- Opening Delimiter -
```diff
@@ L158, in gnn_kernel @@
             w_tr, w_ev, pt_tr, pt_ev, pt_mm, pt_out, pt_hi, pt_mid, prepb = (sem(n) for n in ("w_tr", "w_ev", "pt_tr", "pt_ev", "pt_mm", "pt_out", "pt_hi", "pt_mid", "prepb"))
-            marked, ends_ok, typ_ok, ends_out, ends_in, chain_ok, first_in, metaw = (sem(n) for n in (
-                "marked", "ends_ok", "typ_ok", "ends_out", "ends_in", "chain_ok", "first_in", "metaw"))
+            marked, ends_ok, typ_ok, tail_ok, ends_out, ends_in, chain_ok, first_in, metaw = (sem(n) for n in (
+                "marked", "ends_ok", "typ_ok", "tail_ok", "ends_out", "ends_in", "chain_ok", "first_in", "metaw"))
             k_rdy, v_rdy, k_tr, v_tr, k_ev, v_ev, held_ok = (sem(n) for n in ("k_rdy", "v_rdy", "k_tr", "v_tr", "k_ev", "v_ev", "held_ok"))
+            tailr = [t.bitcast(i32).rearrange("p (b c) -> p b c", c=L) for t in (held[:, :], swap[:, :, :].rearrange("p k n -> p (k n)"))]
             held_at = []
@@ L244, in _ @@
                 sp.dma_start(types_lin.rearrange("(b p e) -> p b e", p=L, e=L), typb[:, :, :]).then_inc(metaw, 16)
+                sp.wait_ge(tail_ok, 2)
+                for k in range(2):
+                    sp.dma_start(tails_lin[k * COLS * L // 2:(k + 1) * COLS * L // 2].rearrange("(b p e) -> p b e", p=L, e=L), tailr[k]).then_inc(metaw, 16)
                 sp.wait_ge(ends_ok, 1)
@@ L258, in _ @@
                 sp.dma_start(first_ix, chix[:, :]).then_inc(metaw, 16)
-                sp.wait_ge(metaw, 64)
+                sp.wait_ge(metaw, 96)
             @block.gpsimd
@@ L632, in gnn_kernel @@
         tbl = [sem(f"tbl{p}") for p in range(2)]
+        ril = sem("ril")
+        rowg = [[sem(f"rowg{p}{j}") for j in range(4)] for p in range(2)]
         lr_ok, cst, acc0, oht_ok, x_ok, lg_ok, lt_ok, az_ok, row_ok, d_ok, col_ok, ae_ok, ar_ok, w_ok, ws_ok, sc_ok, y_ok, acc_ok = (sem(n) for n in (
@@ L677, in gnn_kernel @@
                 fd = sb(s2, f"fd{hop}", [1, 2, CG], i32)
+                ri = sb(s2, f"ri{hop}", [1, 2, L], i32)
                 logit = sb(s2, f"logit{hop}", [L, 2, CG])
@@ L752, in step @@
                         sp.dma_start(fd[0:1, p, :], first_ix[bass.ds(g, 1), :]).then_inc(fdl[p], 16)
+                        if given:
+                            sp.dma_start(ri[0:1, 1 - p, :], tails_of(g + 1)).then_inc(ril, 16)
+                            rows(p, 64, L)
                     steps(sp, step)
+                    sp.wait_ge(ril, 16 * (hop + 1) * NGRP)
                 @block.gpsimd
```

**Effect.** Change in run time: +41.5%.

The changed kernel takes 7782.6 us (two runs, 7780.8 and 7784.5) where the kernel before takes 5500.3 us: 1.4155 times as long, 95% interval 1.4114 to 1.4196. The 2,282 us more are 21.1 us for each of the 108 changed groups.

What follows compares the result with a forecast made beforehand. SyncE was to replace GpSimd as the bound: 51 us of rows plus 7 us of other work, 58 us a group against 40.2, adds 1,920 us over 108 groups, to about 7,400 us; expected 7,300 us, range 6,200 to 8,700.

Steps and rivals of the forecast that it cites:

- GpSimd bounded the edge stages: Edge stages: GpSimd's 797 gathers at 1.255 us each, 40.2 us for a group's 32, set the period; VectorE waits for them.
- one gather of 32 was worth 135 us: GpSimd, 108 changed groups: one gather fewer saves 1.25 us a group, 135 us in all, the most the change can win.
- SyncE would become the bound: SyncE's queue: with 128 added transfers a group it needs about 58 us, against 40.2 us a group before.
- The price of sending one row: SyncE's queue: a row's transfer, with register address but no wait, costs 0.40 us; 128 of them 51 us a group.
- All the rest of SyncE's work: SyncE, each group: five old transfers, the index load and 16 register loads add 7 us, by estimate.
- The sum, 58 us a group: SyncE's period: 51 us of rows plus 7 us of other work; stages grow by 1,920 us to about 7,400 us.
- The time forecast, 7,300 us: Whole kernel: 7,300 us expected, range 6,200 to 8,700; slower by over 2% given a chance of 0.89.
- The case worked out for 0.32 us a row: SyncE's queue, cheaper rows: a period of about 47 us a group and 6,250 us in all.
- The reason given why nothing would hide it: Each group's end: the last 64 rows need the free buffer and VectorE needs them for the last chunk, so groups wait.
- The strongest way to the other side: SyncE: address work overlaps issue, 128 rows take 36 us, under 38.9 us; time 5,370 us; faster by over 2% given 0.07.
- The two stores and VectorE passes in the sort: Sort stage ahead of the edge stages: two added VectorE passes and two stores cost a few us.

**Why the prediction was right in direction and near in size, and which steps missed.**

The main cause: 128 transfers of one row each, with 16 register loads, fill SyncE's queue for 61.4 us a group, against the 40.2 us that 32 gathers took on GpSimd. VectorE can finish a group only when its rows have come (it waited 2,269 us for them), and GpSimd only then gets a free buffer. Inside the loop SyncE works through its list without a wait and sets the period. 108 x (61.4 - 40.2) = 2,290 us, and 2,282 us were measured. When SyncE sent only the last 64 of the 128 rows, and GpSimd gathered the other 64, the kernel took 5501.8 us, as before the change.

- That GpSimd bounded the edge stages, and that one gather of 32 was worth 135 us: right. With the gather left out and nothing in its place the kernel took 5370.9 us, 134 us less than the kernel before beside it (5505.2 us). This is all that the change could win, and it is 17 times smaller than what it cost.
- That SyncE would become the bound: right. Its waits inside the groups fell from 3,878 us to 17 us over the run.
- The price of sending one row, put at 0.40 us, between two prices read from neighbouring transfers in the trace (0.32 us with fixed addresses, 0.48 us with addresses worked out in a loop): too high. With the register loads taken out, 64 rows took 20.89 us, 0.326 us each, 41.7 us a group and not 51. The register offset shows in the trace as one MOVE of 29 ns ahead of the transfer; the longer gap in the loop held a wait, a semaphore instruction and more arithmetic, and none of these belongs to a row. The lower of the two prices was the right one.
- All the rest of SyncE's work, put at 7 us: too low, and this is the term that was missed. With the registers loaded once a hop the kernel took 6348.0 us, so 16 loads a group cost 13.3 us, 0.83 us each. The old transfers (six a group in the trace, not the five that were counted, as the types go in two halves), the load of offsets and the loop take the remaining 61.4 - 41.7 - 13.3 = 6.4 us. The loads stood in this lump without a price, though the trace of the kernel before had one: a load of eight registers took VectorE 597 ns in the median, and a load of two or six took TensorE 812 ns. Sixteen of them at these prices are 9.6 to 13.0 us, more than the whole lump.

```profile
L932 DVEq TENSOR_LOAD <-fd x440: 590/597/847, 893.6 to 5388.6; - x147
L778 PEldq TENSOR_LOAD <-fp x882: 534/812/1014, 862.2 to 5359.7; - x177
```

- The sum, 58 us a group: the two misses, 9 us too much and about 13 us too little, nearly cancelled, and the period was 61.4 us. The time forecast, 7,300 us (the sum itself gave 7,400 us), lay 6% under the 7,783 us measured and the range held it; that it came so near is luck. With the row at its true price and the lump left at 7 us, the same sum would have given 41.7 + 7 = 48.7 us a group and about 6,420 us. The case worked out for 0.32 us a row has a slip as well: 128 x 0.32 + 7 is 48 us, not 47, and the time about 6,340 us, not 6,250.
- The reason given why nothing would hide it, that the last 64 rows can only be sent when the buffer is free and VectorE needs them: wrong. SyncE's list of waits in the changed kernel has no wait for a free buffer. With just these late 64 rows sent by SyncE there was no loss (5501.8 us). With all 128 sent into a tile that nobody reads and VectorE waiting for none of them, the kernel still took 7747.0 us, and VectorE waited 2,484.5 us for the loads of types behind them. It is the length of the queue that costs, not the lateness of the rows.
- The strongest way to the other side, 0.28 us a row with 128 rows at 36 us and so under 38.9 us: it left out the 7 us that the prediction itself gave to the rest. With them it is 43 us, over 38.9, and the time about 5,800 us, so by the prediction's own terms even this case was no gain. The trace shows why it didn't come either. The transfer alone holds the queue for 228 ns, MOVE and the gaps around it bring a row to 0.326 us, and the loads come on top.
- Closing Delimiter -
- Opening Delimiter -
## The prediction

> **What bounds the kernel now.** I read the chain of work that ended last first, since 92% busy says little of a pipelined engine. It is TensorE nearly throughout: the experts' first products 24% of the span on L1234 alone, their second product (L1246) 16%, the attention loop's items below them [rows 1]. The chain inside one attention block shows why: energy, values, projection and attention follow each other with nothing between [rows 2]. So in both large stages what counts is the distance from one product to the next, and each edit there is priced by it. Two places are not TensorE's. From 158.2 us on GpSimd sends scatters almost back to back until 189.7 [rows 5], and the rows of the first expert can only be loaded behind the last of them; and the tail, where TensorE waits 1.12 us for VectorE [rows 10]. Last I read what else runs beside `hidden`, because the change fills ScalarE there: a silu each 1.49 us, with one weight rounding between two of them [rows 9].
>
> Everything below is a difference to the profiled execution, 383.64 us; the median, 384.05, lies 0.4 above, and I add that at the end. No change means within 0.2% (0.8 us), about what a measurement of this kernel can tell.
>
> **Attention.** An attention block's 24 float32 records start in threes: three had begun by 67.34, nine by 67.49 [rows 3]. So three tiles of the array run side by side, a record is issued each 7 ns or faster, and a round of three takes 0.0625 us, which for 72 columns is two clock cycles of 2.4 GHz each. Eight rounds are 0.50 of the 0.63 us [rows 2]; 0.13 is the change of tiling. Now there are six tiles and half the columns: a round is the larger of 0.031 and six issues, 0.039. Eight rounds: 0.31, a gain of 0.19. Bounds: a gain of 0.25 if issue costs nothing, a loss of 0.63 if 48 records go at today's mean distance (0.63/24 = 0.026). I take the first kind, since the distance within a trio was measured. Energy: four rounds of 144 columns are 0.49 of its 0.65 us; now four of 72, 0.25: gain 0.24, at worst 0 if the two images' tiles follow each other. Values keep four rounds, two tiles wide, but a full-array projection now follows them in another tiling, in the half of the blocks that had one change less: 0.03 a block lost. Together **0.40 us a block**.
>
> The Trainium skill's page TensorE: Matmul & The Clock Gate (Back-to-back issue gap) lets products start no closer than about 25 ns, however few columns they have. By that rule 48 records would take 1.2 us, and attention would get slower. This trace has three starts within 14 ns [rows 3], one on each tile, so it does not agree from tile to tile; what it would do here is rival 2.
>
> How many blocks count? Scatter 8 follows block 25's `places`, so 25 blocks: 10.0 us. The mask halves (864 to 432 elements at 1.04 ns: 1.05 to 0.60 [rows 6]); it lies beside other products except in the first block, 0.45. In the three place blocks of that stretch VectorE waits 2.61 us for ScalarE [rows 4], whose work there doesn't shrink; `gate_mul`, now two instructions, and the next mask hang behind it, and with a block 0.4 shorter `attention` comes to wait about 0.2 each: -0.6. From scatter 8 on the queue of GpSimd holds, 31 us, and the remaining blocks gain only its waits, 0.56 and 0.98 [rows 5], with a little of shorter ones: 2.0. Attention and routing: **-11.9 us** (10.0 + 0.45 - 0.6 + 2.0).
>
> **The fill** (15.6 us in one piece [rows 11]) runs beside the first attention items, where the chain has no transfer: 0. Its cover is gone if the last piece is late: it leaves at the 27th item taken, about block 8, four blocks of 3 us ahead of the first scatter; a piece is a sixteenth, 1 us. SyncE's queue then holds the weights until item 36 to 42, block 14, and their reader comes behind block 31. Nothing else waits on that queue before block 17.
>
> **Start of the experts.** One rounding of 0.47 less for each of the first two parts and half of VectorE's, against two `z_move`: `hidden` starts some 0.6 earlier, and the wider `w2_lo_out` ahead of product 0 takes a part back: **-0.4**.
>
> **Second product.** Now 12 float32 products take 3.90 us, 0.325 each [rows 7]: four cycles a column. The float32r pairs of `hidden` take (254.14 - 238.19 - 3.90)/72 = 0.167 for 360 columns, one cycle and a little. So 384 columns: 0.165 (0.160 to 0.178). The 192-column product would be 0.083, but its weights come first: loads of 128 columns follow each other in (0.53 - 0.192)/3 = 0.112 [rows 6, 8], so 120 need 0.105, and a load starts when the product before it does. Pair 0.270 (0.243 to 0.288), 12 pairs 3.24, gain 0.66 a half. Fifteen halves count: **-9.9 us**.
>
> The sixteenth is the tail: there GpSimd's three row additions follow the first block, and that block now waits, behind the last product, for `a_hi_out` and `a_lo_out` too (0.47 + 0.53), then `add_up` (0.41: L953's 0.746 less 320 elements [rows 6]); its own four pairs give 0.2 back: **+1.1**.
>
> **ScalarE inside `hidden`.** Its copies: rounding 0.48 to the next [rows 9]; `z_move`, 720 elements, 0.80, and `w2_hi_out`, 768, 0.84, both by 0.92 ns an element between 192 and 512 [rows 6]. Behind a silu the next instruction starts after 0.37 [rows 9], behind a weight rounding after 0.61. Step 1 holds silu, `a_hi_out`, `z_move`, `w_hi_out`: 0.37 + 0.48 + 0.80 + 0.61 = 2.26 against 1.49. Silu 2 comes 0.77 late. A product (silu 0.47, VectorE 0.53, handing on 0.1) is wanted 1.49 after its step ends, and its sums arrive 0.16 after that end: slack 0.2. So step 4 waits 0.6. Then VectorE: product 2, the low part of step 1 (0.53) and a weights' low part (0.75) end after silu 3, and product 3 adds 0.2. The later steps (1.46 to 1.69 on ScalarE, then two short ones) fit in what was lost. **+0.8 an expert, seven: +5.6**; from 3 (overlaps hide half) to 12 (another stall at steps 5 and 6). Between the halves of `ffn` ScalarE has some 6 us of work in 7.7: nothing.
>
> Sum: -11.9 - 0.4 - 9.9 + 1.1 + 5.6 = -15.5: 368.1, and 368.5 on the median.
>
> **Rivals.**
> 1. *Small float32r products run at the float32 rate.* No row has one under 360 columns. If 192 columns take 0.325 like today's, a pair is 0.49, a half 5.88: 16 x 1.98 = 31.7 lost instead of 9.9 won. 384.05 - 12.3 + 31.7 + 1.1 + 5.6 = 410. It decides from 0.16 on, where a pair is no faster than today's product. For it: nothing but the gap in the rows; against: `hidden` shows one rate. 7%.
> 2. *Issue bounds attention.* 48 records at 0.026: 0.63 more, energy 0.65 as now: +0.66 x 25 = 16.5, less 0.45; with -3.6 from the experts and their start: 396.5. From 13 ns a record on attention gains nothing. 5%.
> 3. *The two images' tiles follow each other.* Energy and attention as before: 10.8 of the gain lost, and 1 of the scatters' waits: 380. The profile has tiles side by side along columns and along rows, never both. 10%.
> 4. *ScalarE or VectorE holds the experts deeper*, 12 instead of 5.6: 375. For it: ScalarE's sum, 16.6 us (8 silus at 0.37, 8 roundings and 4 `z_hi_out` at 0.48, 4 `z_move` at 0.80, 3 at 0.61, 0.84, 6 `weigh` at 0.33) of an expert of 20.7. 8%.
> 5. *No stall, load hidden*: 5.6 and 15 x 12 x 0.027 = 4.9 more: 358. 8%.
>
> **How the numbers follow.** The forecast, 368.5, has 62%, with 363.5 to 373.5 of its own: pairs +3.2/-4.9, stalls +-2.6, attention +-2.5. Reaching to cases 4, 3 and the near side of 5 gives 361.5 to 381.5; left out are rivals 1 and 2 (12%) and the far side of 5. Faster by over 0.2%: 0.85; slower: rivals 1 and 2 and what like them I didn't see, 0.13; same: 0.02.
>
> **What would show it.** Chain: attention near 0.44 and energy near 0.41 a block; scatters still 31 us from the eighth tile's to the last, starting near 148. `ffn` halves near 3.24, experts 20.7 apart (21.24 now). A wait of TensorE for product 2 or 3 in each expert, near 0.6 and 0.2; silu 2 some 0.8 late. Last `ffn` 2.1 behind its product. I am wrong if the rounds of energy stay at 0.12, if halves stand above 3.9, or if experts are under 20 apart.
- Closing Delimiter -
ABOUT THIS TASK:
Starting at the line that has "- one gather" and ending at the line that has "which steps missed.**", please write out the lines above exactly, leaving out all others.

TASK OUTPUT:
- one gather of 32 was worth 135 us: GpSimd, 108 changed groups: one gather fewer saves 1.25 us a group, 135 us in all, the most the change can win.
- SyncE would become the bound: SyncE's queue: with 128 added transfers a group it needs about 58 us, against 40.2 us a group before.
- The price of sending one row: SyncE's queue: a row's transfer, with register address but no wait, costs 0.40 us; 128 of them 51 us a group.
- All the rest of SyncE's work: SyncE, each group: five old transfers, the index load and 16 register loads add 7 us, by estimate.
- The sum, 58 us a group: SyncE's period: 51 us of rows plus 7 us of other work; stages grow by 1,920 us to about 7,400 us.
- The time forecast, 7,300 us: Whole kernel: 7,300 us expected, range 6,200 to 8,700; slower by over 2% given a chance of 0.89.
- The case worked out for 0.32 us a row: SyncE's queue, cheaper rows: a period of about 47 us a group and 6,250 us in all.
- The reason given why nothing would hide it: Each group's end: the last 64 rows need the free buffer and VectorE needs them for the last chunk, so groups wait.
- The strongest way to the other side: SyncE: address work overlaps issue, 128 rows take 36 us, under 38.9 us; time 5,370 us; faster by over 2% given 0.07.
- The two stores and VectorE passes in the sort: Sort stage ahead of the edge stages: two added VectorE passes and two stores cost a few us.

**Why the prediction was right in direction and near in size, and which steps missed.**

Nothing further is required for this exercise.